A
recent decision of Palmer J the New South Wales Supreme Court
in Lewis & Anor v. Doran & Ors [2004] NSW SC608 considered
whether the definition of insolvency which now appears in Section
95A of the Corporations Act has changed the pre-existing law
arising out of cases such as Sandell v Porter (1966) 115
CLR 666. Section 95A is as follows:
95A(1) A person is solvent if, and only if, the person is
able to pay all the person's debts, as and when they fall due
and payable.
95A(2) A person who is not solvent is insolvent.
The case concerned a proceeding brought by the liquidator
of Doran Constructions Pty Ltd (In Liquidation) against various
entities, including the directors, for breaching fiduciary
and statutory duties to the company and entering into an uncommercial
transaction under Section 588FA of the Corporations Act. The
Court was asked to consider whether the company was insolvent
at the time the directors entered into the transaction in question
or whether the transaction caused the company to become insolvent.
In considering s95A of the Act, Palmer J discussed the decision
in Sandell v Porter in which the High Court held that a debtor's
ability to pay "from his own moneys", as required
by Section 95 of the Bankruptcy Act, included an ability to
raise money by sale, pledge or mortgage of his assets. That
decision being consistent with earlier authorities concerned
with definitions of insolvency which were dependent upon a
debtor's ability to pay "from his own moneys".

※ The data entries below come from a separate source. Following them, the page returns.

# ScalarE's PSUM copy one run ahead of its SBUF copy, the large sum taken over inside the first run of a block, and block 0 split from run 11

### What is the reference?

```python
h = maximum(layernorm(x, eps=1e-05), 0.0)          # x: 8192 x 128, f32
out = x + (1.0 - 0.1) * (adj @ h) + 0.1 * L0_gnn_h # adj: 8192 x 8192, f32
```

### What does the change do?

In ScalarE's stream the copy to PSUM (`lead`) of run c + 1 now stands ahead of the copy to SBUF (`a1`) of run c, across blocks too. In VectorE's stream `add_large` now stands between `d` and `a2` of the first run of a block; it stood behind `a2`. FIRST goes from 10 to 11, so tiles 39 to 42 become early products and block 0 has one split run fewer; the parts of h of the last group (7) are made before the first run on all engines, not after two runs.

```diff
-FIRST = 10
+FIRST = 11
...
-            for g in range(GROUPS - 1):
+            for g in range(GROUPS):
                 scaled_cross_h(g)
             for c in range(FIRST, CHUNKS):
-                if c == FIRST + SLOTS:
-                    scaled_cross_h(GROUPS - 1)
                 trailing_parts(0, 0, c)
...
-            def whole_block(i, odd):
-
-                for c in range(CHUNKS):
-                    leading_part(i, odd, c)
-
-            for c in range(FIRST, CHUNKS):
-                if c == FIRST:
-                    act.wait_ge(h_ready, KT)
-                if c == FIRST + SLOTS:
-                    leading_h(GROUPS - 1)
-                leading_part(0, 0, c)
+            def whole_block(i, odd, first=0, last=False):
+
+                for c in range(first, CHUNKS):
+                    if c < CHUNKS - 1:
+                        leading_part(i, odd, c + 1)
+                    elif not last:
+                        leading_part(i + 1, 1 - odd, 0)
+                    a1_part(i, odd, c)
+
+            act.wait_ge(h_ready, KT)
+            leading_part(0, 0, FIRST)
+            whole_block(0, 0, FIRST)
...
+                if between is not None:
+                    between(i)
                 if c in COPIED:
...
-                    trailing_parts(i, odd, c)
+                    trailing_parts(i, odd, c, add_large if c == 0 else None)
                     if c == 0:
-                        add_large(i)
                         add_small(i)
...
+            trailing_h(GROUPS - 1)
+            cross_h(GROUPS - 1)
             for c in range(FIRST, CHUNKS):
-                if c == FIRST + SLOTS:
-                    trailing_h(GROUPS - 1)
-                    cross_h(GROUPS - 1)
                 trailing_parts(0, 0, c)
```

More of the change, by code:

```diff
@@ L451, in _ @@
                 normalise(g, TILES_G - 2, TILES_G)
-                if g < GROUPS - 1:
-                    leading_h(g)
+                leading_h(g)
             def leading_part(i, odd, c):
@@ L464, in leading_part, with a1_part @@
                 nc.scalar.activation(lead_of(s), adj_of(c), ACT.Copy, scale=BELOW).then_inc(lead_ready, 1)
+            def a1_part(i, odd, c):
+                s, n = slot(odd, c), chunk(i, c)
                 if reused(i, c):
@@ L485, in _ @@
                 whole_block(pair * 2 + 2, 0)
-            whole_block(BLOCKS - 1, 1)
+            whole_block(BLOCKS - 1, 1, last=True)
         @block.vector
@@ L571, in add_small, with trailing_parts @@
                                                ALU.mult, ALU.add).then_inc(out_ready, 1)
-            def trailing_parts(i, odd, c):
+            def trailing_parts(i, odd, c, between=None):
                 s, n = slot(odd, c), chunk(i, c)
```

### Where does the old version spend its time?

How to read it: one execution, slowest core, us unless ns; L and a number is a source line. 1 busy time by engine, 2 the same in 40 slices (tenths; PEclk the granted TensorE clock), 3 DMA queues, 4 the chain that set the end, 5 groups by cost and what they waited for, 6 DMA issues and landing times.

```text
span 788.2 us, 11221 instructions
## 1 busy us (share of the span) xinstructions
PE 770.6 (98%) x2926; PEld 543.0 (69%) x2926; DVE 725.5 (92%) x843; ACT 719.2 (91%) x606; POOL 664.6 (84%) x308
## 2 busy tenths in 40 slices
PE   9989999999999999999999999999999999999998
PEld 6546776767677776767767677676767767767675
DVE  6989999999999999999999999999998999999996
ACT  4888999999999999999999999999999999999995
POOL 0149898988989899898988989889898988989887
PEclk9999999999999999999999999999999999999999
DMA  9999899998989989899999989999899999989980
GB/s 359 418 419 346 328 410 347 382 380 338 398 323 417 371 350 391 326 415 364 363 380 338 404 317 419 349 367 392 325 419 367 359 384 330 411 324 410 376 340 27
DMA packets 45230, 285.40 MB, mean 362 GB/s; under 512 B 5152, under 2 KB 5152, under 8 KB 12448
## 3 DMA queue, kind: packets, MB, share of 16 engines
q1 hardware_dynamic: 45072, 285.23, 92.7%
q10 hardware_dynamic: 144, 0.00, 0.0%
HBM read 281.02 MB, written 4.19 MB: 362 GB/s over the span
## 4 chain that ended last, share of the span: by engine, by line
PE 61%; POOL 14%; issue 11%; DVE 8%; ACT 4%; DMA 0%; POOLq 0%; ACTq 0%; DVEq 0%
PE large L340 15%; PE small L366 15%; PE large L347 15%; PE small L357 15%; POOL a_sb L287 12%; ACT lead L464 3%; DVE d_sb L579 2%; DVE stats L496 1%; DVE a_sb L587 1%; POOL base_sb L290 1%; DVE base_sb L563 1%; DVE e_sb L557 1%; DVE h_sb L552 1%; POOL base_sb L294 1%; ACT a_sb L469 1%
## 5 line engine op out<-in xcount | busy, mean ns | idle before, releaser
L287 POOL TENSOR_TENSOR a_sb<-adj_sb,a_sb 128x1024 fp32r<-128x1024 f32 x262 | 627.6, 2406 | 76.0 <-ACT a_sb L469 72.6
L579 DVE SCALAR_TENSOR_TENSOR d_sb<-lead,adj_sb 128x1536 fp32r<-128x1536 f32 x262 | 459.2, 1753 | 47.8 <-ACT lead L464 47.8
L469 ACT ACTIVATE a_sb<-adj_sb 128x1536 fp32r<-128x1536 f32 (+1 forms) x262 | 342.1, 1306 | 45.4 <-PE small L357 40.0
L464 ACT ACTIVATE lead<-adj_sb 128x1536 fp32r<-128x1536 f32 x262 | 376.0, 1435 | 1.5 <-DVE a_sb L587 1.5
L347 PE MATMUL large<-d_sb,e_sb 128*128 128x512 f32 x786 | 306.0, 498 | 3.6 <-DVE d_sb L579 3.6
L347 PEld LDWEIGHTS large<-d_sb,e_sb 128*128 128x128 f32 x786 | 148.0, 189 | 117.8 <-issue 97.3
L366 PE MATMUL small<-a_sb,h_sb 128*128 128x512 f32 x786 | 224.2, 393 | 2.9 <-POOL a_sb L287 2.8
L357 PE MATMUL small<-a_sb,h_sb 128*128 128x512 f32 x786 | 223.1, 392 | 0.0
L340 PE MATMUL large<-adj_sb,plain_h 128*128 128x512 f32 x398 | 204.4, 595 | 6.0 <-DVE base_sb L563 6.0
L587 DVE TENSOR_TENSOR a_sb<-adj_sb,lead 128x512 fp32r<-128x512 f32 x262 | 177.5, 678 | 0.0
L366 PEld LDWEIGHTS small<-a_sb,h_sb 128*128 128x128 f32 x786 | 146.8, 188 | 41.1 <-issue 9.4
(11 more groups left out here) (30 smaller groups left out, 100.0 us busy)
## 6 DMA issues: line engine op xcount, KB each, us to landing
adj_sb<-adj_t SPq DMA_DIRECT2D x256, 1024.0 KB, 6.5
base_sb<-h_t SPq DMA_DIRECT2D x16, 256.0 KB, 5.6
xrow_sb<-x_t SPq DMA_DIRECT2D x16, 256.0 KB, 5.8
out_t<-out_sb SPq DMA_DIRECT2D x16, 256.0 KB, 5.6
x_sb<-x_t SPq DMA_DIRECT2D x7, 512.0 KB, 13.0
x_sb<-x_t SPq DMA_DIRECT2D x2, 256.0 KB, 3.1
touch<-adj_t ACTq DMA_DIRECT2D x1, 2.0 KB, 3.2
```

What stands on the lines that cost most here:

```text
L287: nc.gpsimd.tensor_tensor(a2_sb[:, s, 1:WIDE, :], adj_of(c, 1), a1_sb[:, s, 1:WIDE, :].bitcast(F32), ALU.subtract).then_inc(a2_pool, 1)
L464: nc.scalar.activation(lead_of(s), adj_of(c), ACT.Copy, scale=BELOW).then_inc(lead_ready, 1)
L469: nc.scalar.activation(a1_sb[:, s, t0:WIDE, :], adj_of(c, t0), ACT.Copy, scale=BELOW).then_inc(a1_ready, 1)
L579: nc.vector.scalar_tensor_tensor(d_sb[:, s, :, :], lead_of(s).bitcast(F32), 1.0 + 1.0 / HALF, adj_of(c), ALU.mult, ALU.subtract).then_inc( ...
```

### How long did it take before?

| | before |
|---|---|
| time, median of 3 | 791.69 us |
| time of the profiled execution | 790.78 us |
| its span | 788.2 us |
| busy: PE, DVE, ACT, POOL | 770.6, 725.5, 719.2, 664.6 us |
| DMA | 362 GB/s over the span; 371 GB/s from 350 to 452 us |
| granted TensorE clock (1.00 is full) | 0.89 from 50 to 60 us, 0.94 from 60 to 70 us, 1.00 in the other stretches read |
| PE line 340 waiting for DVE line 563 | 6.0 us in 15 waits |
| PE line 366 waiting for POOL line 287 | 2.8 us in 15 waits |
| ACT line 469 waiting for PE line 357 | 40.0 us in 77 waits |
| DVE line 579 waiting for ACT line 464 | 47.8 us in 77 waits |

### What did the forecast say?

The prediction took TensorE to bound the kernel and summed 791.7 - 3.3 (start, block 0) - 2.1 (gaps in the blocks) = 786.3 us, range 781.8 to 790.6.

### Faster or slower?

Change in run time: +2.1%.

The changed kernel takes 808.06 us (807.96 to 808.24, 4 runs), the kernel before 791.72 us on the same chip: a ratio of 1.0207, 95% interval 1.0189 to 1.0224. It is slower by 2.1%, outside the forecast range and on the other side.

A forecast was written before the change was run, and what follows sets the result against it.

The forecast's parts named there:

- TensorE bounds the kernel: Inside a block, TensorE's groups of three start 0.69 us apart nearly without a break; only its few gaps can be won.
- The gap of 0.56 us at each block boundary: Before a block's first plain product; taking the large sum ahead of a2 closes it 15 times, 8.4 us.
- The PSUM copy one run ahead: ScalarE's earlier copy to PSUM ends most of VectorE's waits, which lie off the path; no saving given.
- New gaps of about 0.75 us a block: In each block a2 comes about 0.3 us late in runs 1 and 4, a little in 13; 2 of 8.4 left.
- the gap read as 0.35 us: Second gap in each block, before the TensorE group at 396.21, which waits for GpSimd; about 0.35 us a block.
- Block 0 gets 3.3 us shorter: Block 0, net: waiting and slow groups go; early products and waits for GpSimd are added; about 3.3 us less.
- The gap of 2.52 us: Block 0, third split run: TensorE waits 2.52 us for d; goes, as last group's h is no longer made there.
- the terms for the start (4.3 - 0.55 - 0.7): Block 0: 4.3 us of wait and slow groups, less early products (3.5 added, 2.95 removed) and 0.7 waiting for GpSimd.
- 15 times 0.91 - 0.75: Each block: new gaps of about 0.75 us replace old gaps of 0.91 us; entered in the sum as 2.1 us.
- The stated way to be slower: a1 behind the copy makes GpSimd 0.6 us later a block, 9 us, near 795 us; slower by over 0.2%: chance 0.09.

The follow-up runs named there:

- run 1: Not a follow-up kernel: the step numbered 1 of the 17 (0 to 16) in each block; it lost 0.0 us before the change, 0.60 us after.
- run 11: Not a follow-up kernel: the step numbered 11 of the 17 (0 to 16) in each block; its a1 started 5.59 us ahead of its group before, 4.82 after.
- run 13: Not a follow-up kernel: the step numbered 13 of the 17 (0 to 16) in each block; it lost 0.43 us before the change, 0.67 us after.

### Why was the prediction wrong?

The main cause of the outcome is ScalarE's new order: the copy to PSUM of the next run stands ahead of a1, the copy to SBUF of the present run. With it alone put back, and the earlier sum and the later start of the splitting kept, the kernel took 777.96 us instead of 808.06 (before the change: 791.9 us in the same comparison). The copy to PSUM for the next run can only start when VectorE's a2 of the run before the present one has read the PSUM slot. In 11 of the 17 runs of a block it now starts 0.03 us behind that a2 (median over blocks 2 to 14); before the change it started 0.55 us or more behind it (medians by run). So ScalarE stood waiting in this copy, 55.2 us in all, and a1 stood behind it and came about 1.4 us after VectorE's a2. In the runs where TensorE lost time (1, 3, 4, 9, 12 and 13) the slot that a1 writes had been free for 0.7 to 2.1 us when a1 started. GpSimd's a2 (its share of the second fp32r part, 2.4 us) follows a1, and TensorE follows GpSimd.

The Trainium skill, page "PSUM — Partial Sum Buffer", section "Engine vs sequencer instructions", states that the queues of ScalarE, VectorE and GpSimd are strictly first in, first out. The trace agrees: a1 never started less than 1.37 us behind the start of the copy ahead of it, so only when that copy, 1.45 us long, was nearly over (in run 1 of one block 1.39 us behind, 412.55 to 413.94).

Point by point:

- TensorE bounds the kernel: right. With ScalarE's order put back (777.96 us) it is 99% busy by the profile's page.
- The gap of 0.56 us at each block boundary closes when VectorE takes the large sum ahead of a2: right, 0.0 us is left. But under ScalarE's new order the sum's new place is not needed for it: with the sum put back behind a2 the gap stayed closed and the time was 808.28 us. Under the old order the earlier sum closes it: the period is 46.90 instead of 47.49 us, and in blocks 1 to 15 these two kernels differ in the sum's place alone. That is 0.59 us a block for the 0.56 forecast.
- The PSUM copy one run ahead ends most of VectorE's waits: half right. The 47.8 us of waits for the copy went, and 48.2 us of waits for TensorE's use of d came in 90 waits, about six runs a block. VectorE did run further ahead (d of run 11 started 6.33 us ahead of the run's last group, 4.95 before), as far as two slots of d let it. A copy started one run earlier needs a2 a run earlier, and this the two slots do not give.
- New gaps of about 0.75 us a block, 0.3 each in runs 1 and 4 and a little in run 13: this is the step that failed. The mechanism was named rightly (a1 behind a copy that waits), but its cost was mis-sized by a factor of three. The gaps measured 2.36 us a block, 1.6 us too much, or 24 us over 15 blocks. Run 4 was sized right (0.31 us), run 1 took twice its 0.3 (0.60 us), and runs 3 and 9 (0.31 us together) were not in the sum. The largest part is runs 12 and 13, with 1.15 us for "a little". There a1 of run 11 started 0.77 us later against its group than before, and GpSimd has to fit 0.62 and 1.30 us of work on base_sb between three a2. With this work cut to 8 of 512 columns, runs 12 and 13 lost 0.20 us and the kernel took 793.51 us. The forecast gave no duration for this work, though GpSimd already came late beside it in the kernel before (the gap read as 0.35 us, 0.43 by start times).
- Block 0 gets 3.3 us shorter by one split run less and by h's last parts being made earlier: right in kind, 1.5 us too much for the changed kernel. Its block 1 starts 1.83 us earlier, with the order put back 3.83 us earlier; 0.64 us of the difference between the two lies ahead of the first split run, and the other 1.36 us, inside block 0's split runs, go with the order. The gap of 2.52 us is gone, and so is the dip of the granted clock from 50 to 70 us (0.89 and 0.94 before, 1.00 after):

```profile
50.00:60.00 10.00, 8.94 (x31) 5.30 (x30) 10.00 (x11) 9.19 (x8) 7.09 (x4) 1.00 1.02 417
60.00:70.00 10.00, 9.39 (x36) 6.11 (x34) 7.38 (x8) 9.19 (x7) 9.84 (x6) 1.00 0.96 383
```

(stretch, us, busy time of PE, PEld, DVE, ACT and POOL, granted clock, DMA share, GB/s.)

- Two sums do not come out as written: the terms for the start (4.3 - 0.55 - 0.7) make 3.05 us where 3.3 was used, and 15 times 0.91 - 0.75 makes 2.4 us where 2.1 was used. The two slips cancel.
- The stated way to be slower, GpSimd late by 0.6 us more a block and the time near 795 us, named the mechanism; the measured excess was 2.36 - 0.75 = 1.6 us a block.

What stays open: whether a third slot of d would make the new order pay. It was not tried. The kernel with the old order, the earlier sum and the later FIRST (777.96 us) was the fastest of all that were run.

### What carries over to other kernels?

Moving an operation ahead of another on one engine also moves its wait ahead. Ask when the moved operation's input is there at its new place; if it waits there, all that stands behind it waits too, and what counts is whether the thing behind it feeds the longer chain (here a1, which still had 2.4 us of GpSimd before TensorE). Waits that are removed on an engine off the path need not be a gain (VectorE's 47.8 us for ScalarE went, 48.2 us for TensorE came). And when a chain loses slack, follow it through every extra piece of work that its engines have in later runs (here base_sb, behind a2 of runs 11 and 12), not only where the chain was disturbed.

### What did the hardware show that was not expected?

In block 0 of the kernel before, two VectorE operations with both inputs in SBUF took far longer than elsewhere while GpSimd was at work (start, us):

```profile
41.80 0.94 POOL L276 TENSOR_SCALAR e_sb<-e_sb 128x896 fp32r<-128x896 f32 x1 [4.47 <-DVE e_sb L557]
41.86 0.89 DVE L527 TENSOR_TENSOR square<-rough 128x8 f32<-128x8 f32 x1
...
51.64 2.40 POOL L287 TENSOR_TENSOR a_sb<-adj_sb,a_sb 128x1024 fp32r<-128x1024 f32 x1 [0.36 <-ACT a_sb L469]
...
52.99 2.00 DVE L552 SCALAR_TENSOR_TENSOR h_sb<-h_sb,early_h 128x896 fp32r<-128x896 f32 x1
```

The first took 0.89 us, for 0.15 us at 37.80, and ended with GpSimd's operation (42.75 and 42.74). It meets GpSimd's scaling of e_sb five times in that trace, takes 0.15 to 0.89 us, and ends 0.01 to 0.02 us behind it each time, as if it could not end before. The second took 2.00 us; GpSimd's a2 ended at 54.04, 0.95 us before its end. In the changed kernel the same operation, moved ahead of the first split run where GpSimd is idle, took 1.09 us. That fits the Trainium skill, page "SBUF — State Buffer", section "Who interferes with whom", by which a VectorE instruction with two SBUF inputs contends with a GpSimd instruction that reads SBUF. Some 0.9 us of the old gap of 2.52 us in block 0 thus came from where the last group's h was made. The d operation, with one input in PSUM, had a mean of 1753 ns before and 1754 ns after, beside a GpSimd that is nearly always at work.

His Honour considered that the question of a company's solvency
may arise retrospectively or prospectively. For example, a
question may arise retrospectively where a liquidator is seeking
to recover an unfair preference or to set aside an insolvent
transaction so that the issue is solvency as at a date prior
to the winding up.
The question may arise prospectively where a company is sought
to be wound up in insolvency and the company's ability to pay
its debts must be determined not only by reference to debts
payable as at the date of the application for winding up, but
also by reference to the company's ability to pay its debts
which will be due for payment sometime in the near future.
Where the Court is considering retrospective insolvency, the
Court has the benefit of hindsight which makes the task of
assessing insolvency as at an alleged date less difficult.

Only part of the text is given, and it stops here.